WHO seeks ‘best minds’ to probe new pathogens that move from animals to humans



[ad_1]

GENEVA, Aug.20 (Reuters) – The World Health Organization (WHO) said on Friday it was seeking the best scientific minds to advise on investigations into new high-risk pathogens that pass from animals to humans and could trigger the next pandemic.

Calling for nominations, he said his scientific advisory group on the origins of new pathogens will also review the progress of upcoming studies on the origins of the SARS-CoV-2 virus that emerged in China in late 2019.

“We have to bring the best minds here. And it has to be multidisciplinary,” Maria van Kerkhove, head of WHO’s emerging diseases and zoonoses unit, told Reuters.

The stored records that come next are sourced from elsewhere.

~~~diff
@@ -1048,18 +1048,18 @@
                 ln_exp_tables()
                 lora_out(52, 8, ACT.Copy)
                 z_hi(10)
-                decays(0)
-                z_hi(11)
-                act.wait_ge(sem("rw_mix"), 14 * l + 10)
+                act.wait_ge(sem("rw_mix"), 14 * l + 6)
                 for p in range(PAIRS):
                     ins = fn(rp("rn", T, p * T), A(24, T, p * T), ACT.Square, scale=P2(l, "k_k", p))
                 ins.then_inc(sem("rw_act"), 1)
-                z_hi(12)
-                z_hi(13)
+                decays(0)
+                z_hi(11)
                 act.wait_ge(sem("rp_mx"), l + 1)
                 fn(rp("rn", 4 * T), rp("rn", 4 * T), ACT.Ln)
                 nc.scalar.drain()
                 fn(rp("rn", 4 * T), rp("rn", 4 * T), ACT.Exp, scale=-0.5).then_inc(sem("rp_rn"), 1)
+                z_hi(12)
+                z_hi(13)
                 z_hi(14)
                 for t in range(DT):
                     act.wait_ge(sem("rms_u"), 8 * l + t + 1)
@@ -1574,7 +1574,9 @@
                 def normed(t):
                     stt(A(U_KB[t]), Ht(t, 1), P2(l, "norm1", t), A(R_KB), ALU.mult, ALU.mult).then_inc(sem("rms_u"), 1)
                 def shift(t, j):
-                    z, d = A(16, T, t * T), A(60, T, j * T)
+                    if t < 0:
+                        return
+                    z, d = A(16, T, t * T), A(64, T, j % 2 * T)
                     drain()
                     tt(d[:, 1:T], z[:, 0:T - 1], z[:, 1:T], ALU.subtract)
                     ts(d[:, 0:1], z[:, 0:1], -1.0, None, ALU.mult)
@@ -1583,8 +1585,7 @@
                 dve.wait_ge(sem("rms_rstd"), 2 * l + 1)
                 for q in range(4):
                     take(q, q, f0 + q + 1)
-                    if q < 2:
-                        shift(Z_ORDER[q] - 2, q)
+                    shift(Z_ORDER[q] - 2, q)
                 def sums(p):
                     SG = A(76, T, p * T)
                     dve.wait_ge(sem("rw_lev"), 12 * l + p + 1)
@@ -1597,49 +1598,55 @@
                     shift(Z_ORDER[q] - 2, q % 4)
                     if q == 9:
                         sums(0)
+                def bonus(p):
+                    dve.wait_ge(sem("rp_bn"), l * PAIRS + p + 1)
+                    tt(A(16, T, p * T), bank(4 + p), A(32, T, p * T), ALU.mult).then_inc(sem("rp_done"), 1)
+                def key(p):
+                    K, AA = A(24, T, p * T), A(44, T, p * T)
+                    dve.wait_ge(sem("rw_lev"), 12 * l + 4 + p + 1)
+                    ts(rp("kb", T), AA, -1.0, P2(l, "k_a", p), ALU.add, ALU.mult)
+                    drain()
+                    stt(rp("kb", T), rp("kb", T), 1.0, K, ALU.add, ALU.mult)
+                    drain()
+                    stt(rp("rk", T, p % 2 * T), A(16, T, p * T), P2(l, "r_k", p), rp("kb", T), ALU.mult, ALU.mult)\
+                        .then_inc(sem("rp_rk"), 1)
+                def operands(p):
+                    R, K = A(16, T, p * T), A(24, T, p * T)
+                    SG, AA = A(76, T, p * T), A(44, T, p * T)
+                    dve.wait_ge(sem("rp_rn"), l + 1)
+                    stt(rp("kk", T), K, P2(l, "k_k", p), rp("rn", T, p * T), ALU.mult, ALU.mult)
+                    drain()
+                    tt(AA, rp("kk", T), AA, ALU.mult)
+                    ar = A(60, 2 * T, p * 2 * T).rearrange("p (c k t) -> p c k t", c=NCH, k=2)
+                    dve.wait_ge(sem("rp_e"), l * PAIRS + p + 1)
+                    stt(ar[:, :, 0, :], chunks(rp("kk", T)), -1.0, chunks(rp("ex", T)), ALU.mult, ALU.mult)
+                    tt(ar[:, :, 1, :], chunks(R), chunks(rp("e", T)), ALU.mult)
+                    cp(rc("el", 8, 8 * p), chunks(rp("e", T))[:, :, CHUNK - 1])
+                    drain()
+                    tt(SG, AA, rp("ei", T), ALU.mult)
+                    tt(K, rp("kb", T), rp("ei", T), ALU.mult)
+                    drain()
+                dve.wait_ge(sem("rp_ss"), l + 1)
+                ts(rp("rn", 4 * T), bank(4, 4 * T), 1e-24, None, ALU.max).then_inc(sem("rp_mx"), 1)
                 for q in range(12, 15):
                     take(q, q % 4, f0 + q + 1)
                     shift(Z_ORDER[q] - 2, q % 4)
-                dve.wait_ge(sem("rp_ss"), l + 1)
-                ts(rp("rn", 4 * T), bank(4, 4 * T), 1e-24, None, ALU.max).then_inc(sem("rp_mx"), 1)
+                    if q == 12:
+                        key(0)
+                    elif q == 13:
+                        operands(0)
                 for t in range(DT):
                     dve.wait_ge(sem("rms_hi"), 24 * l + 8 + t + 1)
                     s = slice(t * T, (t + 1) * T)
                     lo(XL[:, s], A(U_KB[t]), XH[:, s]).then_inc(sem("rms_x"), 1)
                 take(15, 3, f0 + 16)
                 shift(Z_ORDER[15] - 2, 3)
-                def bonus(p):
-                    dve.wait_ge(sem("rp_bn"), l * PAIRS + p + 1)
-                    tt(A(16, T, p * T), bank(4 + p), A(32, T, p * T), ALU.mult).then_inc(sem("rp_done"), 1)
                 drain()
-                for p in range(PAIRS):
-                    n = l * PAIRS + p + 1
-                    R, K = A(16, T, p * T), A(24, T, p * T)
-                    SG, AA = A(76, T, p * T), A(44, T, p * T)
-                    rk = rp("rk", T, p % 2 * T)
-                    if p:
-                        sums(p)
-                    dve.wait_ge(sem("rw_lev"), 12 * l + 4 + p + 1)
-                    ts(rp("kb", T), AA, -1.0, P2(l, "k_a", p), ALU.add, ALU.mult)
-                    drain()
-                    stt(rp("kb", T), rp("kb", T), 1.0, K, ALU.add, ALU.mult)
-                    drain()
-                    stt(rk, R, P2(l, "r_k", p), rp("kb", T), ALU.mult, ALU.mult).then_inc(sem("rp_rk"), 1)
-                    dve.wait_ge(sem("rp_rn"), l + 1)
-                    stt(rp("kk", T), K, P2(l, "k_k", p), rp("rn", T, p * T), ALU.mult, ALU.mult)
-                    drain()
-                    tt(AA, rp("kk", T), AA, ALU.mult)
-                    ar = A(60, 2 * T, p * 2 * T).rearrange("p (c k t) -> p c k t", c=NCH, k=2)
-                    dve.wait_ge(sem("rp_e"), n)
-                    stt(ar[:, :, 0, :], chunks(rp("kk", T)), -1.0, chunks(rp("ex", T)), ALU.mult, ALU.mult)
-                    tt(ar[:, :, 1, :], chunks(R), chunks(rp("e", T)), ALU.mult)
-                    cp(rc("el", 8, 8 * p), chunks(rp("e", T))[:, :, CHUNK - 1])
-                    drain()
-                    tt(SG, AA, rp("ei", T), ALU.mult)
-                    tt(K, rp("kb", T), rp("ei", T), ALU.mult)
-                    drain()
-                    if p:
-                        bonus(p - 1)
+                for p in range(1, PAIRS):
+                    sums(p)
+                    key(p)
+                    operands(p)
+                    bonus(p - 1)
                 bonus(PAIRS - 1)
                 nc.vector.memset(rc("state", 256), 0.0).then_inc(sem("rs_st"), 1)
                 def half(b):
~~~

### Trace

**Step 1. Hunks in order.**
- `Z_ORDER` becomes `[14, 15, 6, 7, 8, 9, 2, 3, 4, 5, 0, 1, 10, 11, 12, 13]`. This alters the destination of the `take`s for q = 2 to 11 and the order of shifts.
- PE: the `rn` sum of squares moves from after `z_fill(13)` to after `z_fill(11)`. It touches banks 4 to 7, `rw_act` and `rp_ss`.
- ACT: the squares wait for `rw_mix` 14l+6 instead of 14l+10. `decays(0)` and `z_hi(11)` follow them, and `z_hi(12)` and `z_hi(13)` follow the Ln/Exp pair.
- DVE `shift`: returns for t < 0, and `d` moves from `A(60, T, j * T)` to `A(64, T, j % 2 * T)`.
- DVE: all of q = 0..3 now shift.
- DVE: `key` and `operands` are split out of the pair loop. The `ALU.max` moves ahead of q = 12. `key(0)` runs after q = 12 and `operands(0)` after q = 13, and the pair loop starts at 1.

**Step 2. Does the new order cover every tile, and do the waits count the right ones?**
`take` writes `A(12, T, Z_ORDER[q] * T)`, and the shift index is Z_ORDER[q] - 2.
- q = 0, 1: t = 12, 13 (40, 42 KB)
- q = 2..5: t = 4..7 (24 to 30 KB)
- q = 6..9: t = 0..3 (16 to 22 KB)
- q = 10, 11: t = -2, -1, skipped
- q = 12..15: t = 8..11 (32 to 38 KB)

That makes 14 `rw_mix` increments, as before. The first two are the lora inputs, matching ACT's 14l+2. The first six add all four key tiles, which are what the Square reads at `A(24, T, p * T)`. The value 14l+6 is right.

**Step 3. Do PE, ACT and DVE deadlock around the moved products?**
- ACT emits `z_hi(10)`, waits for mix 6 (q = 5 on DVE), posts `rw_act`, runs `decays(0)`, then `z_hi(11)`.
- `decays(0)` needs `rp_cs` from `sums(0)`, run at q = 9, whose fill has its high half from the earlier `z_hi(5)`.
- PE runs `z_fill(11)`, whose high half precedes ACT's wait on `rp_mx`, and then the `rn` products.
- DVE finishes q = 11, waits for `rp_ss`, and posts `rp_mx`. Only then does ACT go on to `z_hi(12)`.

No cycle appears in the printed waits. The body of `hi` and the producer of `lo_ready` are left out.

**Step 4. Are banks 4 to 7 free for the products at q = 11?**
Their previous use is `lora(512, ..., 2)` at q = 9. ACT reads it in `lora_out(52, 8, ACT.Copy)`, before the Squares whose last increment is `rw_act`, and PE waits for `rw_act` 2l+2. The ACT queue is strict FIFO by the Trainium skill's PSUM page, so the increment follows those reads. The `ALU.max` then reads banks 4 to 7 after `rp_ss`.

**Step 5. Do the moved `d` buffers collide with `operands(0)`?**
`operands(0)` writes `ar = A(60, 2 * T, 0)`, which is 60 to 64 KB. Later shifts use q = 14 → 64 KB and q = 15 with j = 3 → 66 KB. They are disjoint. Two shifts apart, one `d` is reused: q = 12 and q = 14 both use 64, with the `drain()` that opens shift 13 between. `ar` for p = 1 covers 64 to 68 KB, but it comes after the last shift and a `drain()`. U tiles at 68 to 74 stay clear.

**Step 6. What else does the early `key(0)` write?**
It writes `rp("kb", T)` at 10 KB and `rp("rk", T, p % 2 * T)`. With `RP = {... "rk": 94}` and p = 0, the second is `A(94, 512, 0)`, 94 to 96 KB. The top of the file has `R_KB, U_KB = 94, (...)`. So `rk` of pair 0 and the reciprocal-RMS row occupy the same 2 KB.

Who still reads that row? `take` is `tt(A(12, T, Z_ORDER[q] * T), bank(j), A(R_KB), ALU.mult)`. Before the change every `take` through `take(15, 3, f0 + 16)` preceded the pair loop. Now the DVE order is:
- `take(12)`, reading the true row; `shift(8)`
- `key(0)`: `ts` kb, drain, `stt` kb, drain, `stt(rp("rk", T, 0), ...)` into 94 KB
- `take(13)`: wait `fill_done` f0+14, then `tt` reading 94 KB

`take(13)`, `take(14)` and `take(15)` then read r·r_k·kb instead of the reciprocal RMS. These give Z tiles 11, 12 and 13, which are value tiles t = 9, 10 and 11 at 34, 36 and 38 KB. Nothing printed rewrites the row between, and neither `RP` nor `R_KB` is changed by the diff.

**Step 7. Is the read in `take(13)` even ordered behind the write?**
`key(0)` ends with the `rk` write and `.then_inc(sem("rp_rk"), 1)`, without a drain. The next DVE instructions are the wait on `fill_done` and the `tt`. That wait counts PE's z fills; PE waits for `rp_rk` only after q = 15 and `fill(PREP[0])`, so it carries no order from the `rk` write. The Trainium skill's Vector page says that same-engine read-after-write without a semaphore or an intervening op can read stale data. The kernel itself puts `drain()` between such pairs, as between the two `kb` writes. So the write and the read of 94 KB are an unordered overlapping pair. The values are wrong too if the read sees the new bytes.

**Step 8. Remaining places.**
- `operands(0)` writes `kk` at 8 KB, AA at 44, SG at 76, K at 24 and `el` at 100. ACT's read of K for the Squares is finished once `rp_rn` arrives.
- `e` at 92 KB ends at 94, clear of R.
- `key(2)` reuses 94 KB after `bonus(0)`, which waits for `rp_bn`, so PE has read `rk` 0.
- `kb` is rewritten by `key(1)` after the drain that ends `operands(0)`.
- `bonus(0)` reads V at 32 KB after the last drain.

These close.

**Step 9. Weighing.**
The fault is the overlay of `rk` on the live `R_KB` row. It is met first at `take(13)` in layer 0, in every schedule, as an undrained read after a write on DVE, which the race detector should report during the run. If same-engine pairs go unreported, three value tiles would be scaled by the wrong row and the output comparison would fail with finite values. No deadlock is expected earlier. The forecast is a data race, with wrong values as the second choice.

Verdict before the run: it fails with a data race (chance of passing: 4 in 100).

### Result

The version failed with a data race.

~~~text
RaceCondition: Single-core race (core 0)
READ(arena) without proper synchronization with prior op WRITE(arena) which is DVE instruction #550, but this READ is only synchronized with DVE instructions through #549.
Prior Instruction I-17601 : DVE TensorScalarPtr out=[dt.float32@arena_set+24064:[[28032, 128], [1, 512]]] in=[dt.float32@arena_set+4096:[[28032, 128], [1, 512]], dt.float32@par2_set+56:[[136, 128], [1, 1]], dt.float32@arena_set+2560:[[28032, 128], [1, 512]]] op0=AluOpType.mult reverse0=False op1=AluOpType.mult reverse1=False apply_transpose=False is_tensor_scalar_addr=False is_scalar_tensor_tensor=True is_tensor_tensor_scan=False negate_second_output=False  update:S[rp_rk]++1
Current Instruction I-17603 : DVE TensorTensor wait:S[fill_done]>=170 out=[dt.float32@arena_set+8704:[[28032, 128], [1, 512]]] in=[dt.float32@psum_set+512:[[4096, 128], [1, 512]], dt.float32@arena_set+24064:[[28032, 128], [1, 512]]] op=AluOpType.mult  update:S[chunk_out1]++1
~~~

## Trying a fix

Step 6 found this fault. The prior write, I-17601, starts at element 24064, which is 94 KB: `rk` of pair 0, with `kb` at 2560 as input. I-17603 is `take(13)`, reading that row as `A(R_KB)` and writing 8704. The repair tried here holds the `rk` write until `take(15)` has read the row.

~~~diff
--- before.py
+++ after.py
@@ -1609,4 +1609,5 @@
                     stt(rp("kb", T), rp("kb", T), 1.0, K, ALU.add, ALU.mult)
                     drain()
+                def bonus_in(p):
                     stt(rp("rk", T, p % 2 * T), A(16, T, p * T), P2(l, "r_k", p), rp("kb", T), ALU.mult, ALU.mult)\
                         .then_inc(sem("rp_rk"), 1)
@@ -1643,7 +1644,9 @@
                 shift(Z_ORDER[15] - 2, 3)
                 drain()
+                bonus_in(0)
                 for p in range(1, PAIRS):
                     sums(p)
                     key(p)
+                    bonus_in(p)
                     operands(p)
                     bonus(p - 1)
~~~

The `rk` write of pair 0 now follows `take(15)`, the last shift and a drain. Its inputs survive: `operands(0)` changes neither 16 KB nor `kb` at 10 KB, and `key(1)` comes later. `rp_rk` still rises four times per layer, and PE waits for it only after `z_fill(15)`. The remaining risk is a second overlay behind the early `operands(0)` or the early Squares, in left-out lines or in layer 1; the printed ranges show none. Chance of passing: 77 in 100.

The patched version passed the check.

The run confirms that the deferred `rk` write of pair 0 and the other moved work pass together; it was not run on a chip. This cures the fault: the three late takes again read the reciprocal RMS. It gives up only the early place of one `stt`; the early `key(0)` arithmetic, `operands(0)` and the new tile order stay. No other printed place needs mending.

The panel, announced by WHO director-general Tedros Adhanom Ghebreyesus in July, will consist of 25 experts who are expected to meet for the first time virtually at the end of September, according to a statement.

“Over the past 20 years, many of these pathogens have emerged or reappeared: SARS, MERS, various avian influenza, Zika, yellow fever and of course SARS-CoV-2,” said van Kerkhove.

Van Kerkhove, American epidemiologist and WHO technical officer on COVID-19, recalled that it took more than a year to establish that camels were the intermediate source of the Middle East respiratory syndrome (MERS) carried by bats.

The new group would establish a global framework for studies in animals, humans, food, environment, biosecurity and protocols for laboratory audits when new pathogens emerge, she said.

“Considering the geopolitics of all of this, we want to make sure we have a very solid technical and scientific framework (…) for the next time, because there will be a next time,” she said.

A WHO-led team of experts spent four weeks in and around the central city of Wuhan with Chinese scientists and said in a joint report in March that the SARS-CoV-2 virus was likely transmitted from bald people. -mouse to humans by another animal, but more research was needed.

The WHO has urged all countries to work together to investigate the origins of the virus, but China has publicly rejected plans for more checks on laboratories and markets in its territory.

Tedros said the investigation was hampered by the lack of raw data on the first days of the spread there.

Van Kerkhove said Chinese officials recently made public statements about the pursuit of studies.

Among the most critical are the serological studies testing for the antibodies present there in 2019, she said, adding, “I would love to see more animal studies being sold in the market, going up.”

Reporting by Stéphanie Nebehay; edited by Jonathan Oatis

Our Standards: Thomson Reuters Trust Principles.